[Entries taken from a collection]
- - - -

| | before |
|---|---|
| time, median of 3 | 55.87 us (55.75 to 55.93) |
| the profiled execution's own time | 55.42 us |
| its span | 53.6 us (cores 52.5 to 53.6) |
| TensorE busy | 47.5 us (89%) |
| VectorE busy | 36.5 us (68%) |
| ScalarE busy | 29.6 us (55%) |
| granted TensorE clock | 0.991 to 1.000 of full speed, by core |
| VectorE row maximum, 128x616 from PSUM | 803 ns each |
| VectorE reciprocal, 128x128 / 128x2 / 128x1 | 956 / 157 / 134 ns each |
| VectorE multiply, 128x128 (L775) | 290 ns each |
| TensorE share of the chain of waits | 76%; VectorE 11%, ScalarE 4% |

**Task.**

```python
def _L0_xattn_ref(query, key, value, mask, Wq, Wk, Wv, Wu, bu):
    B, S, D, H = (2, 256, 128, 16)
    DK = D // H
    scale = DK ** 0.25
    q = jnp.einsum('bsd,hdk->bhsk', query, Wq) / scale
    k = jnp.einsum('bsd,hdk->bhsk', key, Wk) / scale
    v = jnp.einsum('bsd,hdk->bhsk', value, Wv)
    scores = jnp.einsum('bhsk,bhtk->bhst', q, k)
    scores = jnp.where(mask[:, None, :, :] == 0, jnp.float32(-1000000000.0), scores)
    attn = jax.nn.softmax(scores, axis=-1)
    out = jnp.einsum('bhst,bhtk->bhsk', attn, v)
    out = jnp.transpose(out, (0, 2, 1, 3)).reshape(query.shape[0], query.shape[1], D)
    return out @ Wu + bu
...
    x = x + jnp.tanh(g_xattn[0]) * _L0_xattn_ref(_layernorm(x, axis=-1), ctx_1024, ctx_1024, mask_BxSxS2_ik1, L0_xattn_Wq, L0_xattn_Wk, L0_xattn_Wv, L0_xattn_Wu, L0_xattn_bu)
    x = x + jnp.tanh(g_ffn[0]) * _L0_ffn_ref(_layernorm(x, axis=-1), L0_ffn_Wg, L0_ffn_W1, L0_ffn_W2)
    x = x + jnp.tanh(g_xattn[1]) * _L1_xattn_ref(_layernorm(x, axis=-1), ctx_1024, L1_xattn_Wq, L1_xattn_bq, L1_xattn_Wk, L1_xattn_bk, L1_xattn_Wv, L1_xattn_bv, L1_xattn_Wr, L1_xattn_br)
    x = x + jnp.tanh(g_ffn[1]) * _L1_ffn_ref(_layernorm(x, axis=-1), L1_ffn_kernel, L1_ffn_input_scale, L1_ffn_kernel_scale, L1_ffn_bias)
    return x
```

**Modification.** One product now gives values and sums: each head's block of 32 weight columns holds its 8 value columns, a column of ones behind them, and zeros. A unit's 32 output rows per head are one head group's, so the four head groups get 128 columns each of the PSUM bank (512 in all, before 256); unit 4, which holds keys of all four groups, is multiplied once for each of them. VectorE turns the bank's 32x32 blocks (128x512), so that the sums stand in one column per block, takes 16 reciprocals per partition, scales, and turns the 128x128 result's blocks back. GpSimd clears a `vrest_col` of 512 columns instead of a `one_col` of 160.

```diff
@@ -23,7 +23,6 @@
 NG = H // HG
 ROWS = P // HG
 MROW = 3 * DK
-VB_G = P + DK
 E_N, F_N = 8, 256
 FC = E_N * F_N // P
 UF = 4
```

- - - -

_What the task asks:_
Please copy each line of the records above that holds the word "einsum".

_Response for this exercise:_
    q = jnp.einsum('bsd,hdk->bhsk', query, Wq) / scale
    k = jnp.einsum('bsd,hdk->bhsk', key, Wk) / scale
    v = jnp.einsum('bsd,hdk->bhsk', value, Wv)
    scores = jnp.einsum('bhsk,bhtk->bhst', q, k)
    out = jnp.einsum('bhst,bhtk->bhsk', attn, v)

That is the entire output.